Varadkar says Halawa return a priority

Updated / Monday, 28 Aug 2017 20:49

Ibrahim Halawa's trial has been repeatedly adjourned

Taoiseach Leo Varadkar has told Egyptian president Abdel Fattah el-Sisi that his priority is to secure the return of Ibrahim Halawa to Ireland as soon as possible.

Mr Halawa will have to wait another three weeks for the verdict in a trial over protests in Cairo in 2013.

The 21-year-old Irishman was expecting to learn his fate at a hearing today, but his legal representatives have said the judgment has been put back until 18 September.

In a 25-minute phone call this afternoon, Mr Vardakar expressed his disappointment to President Sisi at the further adjournment.

The president said his government could not interfere in the judicial process, but gave Mr Vardakar his word that he would resolve the matter swiftly with Egyptian constitutional and legal framework once the trial concludes and a verdict is known.

Mr Halawa, the son of a prominent Muslim cleric in Dublin, Sheikh Hussein Halawa, was imprisoned after being detained in a mosque near Ramses Square in Cairo during protests over the removal of elected president Mohammed Mursi in August 2013.

Mr Halawa's lawyer, Darragh Mackin of KRW Law, a human rights law firm based in Belfast, said the latest delay was "horrific".

Speaking on RTÉ's Drivetime, Mr Mackin said that at this stage the grounds for the adjournment are entirely unclear.

He said the big issue seems to be that of a security concern at the prison where Mr Halawa is being held, which he says is unrelated to Mr Halawa's case.

Hearings in the mass trial involving Mr Halawa and 493 others have been adjourned and delayed numerous times over the past four years.
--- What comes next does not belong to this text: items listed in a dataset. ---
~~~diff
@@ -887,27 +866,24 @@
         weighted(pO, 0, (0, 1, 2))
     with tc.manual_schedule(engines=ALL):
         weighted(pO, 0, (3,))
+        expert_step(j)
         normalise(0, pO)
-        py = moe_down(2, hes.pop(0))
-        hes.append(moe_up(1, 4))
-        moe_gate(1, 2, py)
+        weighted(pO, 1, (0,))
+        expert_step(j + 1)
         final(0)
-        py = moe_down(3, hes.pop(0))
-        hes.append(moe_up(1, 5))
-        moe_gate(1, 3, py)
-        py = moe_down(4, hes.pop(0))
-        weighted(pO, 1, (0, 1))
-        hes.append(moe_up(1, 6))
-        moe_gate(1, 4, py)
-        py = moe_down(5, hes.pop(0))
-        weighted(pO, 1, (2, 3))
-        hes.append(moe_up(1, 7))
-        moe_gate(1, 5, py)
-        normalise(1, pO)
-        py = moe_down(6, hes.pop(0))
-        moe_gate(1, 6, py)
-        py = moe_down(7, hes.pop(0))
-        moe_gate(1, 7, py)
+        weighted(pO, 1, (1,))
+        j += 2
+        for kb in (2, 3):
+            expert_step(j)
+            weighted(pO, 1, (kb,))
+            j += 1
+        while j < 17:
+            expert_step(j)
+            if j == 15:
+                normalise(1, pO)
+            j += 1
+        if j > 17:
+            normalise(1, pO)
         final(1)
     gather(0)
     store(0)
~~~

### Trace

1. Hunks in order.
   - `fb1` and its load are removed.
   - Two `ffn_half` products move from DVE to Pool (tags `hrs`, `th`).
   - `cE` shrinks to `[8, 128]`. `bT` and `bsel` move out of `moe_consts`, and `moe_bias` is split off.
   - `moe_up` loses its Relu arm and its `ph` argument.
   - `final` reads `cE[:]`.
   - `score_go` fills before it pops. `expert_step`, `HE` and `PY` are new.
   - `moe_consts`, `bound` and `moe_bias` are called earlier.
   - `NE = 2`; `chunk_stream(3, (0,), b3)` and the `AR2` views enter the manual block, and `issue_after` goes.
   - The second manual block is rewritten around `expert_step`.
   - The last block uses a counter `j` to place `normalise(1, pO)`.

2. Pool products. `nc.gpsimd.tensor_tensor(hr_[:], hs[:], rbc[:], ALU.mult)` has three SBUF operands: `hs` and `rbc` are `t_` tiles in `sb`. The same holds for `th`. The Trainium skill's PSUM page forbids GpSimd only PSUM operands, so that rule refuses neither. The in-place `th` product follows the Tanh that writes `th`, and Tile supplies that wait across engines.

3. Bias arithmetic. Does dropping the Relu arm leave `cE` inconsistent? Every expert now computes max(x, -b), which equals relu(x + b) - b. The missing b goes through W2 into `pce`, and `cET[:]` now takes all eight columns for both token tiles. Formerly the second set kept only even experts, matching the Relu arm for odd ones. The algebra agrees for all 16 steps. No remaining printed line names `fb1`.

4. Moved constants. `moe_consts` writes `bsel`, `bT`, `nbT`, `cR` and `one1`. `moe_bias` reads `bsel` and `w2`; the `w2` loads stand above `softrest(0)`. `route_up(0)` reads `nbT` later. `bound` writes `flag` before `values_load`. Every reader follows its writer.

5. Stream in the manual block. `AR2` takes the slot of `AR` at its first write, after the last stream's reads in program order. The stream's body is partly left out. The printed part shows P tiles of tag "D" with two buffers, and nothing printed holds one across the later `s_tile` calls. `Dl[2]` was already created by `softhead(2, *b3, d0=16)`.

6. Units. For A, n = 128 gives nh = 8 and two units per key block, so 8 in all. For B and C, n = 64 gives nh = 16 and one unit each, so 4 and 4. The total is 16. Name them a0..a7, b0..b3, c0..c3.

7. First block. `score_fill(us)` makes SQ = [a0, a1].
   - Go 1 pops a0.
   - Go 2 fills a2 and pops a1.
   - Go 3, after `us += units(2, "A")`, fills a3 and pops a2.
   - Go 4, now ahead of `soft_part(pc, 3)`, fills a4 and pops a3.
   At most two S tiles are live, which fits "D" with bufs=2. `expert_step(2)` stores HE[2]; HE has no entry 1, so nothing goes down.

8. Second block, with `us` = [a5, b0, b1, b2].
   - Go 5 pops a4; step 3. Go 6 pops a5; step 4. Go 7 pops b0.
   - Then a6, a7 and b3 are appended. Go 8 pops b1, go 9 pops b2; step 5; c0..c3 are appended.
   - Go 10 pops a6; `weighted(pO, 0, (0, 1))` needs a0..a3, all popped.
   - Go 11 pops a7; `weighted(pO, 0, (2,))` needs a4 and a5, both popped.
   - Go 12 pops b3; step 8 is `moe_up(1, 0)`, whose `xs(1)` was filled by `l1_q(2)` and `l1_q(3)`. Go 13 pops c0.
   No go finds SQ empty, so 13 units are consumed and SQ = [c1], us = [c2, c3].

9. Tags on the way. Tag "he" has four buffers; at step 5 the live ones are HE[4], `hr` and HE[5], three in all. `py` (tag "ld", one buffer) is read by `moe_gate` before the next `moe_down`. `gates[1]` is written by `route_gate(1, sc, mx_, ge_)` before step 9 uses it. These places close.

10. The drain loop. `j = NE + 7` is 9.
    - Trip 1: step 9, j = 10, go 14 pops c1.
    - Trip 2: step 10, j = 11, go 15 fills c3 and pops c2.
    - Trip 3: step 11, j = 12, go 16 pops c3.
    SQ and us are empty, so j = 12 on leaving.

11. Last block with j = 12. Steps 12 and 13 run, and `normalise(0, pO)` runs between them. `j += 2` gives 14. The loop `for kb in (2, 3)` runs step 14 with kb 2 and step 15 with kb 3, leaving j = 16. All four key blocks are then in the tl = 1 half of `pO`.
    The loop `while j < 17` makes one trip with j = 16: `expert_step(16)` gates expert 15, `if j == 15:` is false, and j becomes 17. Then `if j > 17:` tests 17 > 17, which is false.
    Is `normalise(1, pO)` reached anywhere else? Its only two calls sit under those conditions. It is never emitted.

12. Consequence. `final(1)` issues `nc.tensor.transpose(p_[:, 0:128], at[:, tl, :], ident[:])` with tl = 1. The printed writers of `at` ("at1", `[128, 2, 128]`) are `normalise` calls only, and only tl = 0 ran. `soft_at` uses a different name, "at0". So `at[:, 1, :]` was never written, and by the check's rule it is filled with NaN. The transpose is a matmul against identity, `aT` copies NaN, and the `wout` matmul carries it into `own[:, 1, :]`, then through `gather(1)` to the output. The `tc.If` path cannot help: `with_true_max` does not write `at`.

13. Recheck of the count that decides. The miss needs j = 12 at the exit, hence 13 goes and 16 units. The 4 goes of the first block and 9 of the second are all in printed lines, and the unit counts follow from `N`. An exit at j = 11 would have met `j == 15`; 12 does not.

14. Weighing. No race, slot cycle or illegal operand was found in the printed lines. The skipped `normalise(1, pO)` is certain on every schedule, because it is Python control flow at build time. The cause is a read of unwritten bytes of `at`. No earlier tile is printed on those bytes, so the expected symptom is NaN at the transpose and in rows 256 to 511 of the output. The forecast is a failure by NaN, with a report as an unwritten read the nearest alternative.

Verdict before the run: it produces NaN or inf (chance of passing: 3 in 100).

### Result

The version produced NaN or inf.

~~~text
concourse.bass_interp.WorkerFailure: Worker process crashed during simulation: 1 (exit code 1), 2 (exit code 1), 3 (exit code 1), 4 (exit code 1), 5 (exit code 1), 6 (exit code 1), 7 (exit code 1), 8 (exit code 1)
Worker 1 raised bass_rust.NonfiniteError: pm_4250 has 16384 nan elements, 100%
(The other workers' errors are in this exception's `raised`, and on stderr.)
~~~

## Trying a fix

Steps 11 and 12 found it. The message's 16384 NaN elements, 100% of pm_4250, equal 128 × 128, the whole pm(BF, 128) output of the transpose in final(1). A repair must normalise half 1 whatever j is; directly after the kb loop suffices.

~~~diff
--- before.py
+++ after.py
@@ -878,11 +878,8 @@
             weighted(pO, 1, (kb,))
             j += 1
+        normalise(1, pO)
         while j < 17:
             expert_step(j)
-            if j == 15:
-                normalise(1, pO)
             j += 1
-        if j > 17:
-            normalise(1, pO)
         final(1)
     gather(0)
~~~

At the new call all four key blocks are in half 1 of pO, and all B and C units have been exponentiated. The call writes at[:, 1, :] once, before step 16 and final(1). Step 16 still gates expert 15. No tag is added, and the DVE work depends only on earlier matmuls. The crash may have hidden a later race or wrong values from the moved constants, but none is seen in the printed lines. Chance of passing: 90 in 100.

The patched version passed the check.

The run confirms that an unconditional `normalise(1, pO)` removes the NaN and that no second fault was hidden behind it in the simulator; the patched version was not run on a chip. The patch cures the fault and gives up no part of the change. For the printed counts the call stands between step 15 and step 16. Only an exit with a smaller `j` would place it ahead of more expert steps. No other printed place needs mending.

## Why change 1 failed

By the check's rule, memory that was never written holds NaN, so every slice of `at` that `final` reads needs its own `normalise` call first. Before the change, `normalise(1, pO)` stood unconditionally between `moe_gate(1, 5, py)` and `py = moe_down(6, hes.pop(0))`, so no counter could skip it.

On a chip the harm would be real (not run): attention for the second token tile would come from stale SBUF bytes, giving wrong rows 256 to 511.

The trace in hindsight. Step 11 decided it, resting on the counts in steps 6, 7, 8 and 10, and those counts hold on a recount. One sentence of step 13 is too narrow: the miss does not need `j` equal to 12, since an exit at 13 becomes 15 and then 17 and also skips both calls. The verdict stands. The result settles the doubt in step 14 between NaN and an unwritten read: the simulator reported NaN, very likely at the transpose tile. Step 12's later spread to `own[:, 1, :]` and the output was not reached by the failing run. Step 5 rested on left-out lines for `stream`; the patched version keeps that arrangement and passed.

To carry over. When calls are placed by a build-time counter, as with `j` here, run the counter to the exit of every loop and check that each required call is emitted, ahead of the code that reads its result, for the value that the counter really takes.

The prosecution case ended last month.

No specific evidence was produced relating to Mr Halawa, KRW Law has said.

Along with scores of others he is accused of murders, bombing, possession of firearms and explosives, arson, violence against police and desecration of Al Fatah Mosque.

Mr Halawa's sister Somaia has said: "It is truly upsetting and heart-breaking to constantly keep having our expectations and hopes shattered into a million pieces.

"It is not just Ibrahim's life that is being played around with but also the entire family's life. We would ask that our family are allowed some time to ourselves during this difficult period."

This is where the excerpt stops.